PUYB Virtual Book Club Chats with Kali Kucera, author of 'Unawqi, Hunter of the Sun'


Kali Kucera is an American lorist and short story writer living in Quito, Ecuador, where he also rides and writes about bus and train travel. Since he was 9 years old he has been composing plays, operas, short stories, and multi-disciplinary experiences. He has been both a teacher and performer as well as an arts mobilizer, and founded the Tacoma Poet Laureate competition in 2008.

His latest book is the mythical realism novel, Unawqi, Hunter of the Sun.

WEBSITE | TWITTER | FACEBOOK


About the Book:

In a time when supernatural and industrial worlds are staged to collide, an Andean boy finds himself in the center of an epic struggle between the cosmos and the earth. Unawqi is born with both insurmountable power and a fate of certain death, both of which are challenged by his hunt of the emperor, Aakti, the Sun: the very force that desires to abandon the earth unless Unawqi can overcome
him.

Premise: How easily we take the Sun for granted. We are conditioned to its rising and setting on time, and assume it enjoys doing so, or more likely is indifferent. Unawqi, Hunter of the Sun reveals a more perilous tale: the Sun, Aakti, is a being who is a reluctant player in providing light and warmth to our world, and even more has always desired to leave us to die if he didn’t have certain personal complications standing in his way. Aakti will stop at nothing to get what he wants, even if that involves murder of his own kin or annihilation of an entire living planet. Ironically, what holds him back is the very life he is creating; the family from which he tries to but cannot wrest control, and among them a young intrepid boy emerges, a hunter who sets out on a journey, not to stop the Sun, but to overcome him with a force we also take for granted: our humanity.
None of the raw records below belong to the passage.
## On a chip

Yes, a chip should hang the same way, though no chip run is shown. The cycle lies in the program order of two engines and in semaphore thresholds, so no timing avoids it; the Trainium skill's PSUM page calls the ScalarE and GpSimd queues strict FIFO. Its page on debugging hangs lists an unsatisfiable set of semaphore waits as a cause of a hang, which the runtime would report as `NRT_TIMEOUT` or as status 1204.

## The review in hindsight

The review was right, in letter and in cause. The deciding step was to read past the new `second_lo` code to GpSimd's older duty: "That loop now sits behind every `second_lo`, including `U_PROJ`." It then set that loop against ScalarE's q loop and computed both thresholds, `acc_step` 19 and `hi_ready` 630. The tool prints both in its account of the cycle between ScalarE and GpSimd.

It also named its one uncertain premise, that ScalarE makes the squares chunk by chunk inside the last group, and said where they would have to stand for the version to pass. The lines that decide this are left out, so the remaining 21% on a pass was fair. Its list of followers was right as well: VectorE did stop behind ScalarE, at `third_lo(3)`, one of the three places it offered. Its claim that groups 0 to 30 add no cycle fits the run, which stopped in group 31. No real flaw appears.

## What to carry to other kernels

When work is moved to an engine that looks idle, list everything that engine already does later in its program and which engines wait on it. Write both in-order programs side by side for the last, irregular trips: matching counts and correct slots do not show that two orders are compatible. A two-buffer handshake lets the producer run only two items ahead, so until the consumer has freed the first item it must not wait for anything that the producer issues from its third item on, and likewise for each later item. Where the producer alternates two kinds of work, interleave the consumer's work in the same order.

Welcome Kali! Did you pursue publishers or did you opt to self-pub?
Both, actually.  I learned along the way of pursuing publishers how far they have gone into the gutter and it’s basically impossible to get considered by anyone serious, and in direct contrast, how the self-publishing option has increased the quality and respectability of its own game over the past five years.

If self-published, did you hire someone to format the ebook version for you or did you do it yourself?  Can you tell us what that was like?
I did it myself.  Similarly to the previous question, five years ago it would have been a headache, but now there are so many templates and refinements of guidelines and tools to correct bad formatting, with a little bit of focus and patience it’s easy.
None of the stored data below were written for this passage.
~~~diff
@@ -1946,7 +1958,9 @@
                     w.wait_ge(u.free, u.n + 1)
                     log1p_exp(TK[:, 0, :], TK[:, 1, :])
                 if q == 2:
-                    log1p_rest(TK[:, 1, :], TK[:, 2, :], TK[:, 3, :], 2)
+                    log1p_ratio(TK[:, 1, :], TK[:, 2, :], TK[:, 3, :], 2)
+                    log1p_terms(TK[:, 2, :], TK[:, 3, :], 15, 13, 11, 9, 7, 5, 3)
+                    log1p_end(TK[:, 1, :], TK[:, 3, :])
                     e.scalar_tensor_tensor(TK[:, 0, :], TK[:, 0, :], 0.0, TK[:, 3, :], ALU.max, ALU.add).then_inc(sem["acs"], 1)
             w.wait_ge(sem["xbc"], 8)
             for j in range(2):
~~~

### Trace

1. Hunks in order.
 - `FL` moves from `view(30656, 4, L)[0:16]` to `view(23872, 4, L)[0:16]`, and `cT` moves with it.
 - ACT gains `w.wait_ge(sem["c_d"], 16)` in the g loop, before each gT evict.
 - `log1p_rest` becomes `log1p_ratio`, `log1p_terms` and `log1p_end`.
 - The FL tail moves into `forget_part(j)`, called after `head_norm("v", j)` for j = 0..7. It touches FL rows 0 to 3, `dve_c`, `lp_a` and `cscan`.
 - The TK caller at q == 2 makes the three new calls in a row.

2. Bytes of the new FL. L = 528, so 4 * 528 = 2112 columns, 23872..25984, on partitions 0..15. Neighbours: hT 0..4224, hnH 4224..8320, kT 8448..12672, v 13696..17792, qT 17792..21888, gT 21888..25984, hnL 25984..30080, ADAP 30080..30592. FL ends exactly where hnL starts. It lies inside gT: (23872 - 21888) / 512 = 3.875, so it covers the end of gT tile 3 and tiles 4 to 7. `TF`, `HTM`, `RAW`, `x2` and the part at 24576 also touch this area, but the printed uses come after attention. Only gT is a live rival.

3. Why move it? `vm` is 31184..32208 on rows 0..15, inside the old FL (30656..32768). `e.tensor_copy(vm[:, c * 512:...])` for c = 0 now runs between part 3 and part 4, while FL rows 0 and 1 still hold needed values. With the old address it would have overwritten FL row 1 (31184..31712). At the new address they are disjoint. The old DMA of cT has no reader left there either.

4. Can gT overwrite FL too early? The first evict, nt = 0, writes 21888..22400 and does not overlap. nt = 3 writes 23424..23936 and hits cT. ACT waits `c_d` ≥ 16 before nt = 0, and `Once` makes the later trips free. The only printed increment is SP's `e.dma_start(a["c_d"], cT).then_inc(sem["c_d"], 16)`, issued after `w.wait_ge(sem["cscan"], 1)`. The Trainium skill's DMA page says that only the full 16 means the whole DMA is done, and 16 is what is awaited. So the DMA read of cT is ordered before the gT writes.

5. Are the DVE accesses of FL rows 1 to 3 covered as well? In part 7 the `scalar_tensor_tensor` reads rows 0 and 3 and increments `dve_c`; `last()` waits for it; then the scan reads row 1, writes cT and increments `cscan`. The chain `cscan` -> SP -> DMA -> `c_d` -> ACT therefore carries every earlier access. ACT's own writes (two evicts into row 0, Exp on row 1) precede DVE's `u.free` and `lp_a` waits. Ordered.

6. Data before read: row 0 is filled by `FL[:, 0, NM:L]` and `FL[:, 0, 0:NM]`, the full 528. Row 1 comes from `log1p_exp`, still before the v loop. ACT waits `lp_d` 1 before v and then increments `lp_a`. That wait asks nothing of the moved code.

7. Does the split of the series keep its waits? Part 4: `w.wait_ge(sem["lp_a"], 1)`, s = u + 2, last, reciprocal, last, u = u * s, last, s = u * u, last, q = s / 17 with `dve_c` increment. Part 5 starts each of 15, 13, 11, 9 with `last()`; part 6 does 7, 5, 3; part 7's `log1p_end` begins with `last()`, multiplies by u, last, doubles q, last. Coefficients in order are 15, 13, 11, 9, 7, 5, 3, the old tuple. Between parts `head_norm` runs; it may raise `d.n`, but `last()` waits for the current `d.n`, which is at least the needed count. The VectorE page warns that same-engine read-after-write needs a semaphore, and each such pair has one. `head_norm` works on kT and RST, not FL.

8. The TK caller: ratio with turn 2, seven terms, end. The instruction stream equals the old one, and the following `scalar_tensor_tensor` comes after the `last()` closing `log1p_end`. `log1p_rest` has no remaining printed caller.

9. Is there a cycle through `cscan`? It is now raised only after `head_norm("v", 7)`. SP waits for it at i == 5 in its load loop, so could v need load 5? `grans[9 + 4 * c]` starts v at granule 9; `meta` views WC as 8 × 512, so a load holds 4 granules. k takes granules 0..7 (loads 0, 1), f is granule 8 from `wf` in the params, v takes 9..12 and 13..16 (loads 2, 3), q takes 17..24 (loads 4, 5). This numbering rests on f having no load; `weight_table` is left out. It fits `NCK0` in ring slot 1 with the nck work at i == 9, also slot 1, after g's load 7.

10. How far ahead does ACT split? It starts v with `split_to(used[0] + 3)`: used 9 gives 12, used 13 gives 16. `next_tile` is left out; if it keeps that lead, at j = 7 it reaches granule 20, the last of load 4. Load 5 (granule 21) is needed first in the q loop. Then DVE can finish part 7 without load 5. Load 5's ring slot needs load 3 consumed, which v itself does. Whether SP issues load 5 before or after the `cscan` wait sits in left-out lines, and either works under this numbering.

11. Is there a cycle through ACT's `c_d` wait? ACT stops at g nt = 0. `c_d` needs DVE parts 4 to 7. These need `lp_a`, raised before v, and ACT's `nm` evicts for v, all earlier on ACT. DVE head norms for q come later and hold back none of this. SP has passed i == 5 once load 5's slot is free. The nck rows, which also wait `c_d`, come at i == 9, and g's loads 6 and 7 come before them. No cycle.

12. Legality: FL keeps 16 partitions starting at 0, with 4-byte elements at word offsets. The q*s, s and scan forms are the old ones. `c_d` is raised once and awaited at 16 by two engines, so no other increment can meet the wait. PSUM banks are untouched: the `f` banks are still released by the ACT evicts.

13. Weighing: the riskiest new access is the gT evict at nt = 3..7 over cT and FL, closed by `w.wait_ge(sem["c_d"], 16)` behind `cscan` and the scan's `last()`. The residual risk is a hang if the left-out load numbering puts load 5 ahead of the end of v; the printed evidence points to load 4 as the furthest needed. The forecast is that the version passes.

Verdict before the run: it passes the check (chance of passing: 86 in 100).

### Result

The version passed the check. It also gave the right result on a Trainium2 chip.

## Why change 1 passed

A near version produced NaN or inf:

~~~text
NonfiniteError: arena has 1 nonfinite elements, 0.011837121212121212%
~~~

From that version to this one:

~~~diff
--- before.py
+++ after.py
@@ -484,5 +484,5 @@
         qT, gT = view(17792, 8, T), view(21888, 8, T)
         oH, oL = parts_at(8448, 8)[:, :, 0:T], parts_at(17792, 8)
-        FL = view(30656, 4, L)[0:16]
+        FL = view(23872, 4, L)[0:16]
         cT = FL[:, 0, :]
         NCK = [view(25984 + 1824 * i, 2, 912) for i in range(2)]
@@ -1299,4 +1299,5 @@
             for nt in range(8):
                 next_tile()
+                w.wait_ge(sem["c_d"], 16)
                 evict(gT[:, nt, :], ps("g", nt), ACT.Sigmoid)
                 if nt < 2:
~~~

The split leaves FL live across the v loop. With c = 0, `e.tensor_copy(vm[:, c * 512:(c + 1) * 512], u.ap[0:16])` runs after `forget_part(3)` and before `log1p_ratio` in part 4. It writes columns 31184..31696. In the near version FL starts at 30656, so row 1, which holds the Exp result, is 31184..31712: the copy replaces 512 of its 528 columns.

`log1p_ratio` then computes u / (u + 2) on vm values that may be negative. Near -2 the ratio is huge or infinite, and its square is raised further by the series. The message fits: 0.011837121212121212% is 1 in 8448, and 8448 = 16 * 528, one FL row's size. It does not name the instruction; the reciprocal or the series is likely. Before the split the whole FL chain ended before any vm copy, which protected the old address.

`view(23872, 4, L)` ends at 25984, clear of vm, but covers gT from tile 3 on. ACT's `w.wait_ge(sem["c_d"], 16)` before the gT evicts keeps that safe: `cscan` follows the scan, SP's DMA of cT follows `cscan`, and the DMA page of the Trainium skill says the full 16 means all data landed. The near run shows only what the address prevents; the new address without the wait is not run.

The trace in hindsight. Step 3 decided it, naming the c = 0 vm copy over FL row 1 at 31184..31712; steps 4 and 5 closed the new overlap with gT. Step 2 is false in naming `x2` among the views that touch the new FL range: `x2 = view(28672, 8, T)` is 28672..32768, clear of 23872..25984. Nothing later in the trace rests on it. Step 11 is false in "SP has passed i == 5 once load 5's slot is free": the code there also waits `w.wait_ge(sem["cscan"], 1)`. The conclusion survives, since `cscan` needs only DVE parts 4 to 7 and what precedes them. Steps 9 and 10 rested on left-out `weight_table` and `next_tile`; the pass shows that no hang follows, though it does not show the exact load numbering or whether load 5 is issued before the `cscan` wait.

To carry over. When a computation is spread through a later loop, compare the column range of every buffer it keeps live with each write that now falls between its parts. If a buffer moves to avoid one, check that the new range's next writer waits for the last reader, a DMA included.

If self-published, how did you determine the price?
There are automated tools built into publishing platforms that guide you to making an informed price.

How did you choose your cover?
I designed the cover to reflect the soul of Unawqi, an innocent boy, burned and mutated not of his own choosing, and yet persistent with his curiosity to live through it.
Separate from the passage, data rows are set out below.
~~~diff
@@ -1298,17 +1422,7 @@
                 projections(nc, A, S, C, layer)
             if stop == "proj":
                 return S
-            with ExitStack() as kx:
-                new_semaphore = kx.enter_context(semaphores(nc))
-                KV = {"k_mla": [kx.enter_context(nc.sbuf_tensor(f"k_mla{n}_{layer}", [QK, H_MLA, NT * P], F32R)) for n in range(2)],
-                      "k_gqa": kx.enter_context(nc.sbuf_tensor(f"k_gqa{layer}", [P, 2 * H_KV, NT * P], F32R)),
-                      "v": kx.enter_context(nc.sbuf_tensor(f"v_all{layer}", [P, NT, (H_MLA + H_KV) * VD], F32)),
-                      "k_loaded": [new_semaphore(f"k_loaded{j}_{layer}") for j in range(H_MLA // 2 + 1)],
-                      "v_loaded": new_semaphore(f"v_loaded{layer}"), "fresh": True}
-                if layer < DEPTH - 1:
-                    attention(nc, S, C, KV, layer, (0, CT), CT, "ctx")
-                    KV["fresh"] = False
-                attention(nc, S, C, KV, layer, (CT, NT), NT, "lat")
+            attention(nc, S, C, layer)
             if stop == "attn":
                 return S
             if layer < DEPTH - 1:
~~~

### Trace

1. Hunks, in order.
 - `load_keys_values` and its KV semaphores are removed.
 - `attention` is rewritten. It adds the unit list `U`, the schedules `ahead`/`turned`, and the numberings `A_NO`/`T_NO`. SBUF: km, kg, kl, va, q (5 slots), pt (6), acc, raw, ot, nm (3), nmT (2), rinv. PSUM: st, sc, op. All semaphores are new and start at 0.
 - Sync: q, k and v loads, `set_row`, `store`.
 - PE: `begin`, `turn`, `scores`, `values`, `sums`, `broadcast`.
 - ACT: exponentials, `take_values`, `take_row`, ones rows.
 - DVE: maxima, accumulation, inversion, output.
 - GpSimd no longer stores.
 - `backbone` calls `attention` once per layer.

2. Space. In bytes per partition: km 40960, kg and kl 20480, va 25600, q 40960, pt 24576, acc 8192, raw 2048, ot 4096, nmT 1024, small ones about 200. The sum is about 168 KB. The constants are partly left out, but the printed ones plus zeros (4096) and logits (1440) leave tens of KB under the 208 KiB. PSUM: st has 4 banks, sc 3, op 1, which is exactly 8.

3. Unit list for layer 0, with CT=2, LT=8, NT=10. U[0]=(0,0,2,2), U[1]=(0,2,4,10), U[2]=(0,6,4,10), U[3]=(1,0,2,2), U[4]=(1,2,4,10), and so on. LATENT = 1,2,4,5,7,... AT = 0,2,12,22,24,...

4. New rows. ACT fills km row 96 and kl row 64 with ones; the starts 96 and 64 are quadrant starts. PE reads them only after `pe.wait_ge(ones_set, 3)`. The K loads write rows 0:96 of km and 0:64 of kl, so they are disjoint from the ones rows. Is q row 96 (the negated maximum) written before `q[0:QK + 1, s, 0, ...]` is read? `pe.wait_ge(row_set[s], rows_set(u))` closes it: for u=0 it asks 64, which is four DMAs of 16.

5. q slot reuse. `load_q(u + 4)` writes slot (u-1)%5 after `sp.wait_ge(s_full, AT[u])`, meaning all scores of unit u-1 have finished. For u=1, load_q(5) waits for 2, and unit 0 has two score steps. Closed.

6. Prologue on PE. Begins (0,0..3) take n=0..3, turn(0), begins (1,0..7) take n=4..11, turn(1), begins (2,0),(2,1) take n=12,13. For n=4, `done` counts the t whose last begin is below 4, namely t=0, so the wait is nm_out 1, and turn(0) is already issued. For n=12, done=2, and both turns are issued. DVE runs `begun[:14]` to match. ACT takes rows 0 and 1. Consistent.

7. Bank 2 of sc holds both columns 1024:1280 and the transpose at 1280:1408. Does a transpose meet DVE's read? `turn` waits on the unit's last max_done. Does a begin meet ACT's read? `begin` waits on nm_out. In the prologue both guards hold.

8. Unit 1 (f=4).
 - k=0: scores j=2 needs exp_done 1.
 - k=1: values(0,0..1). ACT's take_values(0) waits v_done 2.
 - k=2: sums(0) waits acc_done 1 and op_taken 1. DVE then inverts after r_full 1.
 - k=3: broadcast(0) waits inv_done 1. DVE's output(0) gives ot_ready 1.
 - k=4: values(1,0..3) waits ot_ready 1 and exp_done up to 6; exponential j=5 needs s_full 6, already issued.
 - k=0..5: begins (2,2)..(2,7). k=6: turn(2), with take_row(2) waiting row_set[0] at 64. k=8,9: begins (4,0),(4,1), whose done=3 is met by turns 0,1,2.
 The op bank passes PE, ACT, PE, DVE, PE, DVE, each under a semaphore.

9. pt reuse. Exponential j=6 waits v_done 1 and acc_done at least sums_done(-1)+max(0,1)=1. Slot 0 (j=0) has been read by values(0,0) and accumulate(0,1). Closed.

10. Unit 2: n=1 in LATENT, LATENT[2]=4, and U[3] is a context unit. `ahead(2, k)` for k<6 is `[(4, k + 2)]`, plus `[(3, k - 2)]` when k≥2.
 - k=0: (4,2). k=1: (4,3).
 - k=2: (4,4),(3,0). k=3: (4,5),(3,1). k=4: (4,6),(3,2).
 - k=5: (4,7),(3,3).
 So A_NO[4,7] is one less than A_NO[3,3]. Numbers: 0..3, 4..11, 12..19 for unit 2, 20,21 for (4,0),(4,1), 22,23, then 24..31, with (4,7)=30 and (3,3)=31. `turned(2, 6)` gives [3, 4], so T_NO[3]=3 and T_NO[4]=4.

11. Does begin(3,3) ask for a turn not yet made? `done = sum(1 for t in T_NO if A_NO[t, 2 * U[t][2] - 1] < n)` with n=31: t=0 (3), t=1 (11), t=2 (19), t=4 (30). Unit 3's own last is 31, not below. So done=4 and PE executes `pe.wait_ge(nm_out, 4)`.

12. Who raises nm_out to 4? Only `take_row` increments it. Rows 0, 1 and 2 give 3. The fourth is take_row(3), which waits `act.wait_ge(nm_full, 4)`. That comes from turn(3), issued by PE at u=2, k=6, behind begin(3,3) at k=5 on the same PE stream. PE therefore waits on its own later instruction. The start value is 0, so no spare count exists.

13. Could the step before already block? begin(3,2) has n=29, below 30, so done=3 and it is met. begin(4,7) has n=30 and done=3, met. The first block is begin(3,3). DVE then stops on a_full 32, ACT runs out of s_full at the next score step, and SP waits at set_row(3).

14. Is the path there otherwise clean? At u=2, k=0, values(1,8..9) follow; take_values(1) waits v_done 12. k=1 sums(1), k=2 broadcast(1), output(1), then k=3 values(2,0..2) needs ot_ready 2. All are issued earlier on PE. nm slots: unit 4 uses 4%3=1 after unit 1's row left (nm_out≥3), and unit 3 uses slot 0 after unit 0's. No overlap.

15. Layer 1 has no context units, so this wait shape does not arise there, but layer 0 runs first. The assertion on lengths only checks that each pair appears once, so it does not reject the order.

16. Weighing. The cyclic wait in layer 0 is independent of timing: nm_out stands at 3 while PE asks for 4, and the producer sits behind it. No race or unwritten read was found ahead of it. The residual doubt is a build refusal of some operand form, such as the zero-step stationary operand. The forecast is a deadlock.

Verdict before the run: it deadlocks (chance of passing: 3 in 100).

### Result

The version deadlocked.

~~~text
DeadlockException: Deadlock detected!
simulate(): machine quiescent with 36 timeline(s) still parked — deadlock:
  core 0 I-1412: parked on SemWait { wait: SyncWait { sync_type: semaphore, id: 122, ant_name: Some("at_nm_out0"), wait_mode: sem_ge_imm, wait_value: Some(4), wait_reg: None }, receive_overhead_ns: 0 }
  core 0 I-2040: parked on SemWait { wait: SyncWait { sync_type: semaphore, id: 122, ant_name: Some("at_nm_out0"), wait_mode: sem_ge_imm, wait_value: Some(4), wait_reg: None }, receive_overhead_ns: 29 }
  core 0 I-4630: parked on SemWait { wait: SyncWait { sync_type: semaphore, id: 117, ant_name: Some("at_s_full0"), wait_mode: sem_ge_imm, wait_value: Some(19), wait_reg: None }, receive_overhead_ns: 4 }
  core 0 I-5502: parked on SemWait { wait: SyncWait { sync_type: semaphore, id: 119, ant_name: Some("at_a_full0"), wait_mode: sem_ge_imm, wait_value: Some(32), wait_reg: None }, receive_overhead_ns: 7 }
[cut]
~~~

Did you write your book, then revise or revise as you went?
Both. Revision comes with every reading, every version from longhand to typed, and then some more on top of that.  It’s a constant exercise. Since I’m a story teller, I always read my chapters out loud to hear how the written word sounds orally.

What’s your opinion on giving your book away to sell other copies of your book?
Not the same book, but digital copies of my other books, yes.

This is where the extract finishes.